▶ [PROBLEM STATEMENT]
Word for word, retype the first line of the records and every following line through the one containing "act.wait_ge(prep_pe, 2 * p + 1)".

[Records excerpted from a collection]
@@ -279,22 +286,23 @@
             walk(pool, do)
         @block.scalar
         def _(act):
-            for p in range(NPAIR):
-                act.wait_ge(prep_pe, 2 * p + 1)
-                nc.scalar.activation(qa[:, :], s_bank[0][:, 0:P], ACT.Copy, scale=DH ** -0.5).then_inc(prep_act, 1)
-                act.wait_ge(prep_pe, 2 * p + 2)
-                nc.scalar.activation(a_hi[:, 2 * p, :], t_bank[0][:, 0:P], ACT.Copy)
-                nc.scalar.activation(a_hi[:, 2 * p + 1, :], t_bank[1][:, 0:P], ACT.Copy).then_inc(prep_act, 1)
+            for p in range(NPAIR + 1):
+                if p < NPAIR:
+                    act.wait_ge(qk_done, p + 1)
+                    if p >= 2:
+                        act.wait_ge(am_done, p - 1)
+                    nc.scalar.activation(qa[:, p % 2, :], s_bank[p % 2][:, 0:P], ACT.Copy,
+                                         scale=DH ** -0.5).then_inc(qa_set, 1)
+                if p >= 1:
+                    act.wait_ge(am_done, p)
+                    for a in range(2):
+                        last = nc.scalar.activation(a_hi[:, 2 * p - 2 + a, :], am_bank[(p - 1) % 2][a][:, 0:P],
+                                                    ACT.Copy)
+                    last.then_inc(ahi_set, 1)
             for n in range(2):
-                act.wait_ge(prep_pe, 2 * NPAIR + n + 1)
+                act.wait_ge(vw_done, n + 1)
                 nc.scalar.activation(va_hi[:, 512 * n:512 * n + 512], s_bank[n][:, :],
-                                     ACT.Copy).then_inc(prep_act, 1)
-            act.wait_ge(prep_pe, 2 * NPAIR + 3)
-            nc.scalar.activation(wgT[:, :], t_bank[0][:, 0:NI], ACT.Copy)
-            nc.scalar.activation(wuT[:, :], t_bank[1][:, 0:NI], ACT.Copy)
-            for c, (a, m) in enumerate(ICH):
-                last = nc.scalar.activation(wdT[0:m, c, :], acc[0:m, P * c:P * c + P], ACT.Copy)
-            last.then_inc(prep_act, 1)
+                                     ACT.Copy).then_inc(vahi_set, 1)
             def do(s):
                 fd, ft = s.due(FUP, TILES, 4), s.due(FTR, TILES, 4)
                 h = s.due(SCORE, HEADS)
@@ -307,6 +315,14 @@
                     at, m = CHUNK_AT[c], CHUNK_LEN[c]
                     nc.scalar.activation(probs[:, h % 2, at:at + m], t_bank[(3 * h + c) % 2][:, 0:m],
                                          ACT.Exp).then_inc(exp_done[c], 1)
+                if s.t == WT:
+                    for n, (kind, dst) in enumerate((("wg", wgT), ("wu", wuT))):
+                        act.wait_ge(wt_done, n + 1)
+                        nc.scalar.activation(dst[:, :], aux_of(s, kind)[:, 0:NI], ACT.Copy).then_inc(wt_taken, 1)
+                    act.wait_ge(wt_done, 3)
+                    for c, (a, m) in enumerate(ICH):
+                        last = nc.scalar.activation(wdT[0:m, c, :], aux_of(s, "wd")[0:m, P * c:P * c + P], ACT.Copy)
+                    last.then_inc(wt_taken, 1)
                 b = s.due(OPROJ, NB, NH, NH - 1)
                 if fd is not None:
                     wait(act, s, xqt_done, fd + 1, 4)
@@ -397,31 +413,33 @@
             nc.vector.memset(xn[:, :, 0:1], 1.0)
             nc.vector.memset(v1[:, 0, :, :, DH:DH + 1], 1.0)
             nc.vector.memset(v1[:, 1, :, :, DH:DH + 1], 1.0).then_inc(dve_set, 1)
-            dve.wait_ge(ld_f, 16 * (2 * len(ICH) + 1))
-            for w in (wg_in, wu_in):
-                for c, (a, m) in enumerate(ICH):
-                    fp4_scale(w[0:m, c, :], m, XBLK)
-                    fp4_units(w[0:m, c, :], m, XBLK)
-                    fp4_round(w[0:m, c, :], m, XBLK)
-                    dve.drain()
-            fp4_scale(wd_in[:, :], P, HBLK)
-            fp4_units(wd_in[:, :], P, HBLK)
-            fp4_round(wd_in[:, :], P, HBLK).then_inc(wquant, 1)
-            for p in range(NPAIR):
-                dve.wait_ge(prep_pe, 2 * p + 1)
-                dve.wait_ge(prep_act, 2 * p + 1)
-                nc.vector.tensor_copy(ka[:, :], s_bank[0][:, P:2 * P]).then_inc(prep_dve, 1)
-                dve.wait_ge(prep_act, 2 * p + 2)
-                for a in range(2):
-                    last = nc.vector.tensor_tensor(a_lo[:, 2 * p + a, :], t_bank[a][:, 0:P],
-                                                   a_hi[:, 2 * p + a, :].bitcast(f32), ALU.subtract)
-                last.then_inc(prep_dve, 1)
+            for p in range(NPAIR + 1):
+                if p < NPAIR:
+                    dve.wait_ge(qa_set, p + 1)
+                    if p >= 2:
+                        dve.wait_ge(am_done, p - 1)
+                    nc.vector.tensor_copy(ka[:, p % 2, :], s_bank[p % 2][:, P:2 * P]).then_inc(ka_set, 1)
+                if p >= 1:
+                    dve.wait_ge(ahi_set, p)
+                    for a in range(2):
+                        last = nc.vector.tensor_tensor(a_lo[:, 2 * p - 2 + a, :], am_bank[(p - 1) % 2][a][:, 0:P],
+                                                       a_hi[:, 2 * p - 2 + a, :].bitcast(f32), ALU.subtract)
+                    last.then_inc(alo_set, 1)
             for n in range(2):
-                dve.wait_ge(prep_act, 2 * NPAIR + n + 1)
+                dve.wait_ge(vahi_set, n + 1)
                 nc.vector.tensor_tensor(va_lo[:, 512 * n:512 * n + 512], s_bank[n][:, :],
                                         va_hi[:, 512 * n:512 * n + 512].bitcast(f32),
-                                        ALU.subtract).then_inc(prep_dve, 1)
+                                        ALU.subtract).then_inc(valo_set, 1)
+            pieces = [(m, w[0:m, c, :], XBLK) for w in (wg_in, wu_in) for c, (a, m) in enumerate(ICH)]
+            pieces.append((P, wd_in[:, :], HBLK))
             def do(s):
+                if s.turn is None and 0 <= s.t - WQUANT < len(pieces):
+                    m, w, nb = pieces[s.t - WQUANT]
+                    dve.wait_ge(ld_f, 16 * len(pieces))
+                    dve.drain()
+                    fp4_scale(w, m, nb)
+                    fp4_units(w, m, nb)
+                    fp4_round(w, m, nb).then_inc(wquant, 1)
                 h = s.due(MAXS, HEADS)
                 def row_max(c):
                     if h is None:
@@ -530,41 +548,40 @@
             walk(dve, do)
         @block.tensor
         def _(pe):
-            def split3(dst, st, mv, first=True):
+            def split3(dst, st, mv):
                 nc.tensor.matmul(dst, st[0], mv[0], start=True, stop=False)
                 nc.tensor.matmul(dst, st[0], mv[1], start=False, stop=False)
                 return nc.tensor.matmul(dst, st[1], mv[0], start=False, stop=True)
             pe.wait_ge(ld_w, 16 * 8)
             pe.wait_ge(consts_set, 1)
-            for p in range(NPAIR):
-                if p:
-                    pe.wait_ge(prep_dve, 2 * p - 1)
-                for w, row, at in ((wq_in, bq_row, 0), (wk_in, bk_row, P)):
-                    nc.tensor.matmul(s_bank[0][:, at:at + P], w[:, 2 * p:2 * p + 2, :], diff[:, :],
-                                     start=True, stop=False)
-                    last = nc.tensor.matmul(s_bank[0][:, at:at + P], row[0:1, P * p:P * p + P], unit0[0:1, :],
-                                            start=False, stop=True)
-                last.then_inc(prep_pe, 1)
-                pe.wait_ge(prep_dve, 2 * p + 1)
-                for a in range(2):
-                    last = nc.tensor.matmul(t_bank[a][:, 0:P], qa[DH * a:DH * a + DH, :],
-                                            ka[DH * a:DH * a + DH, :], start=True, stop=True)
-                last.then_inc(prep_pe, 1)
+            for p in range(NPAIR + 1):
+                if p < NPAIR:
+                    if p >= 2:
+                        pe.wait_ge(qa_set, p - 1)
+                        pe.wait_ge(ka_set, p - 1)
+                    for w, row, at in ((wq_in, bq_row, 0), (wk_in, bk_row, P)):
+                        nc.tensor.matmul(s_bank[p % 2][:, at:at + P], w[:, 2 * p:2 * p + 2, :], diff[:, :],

▶ [OUTPUT]
@@ -279,22 +286,23 @@
             walk(pool, do)
         @block.scalar
         def _(act):
-            for p in range(NPAIR):
-                act.wait_ge(prep_pe, 2 * p + 1)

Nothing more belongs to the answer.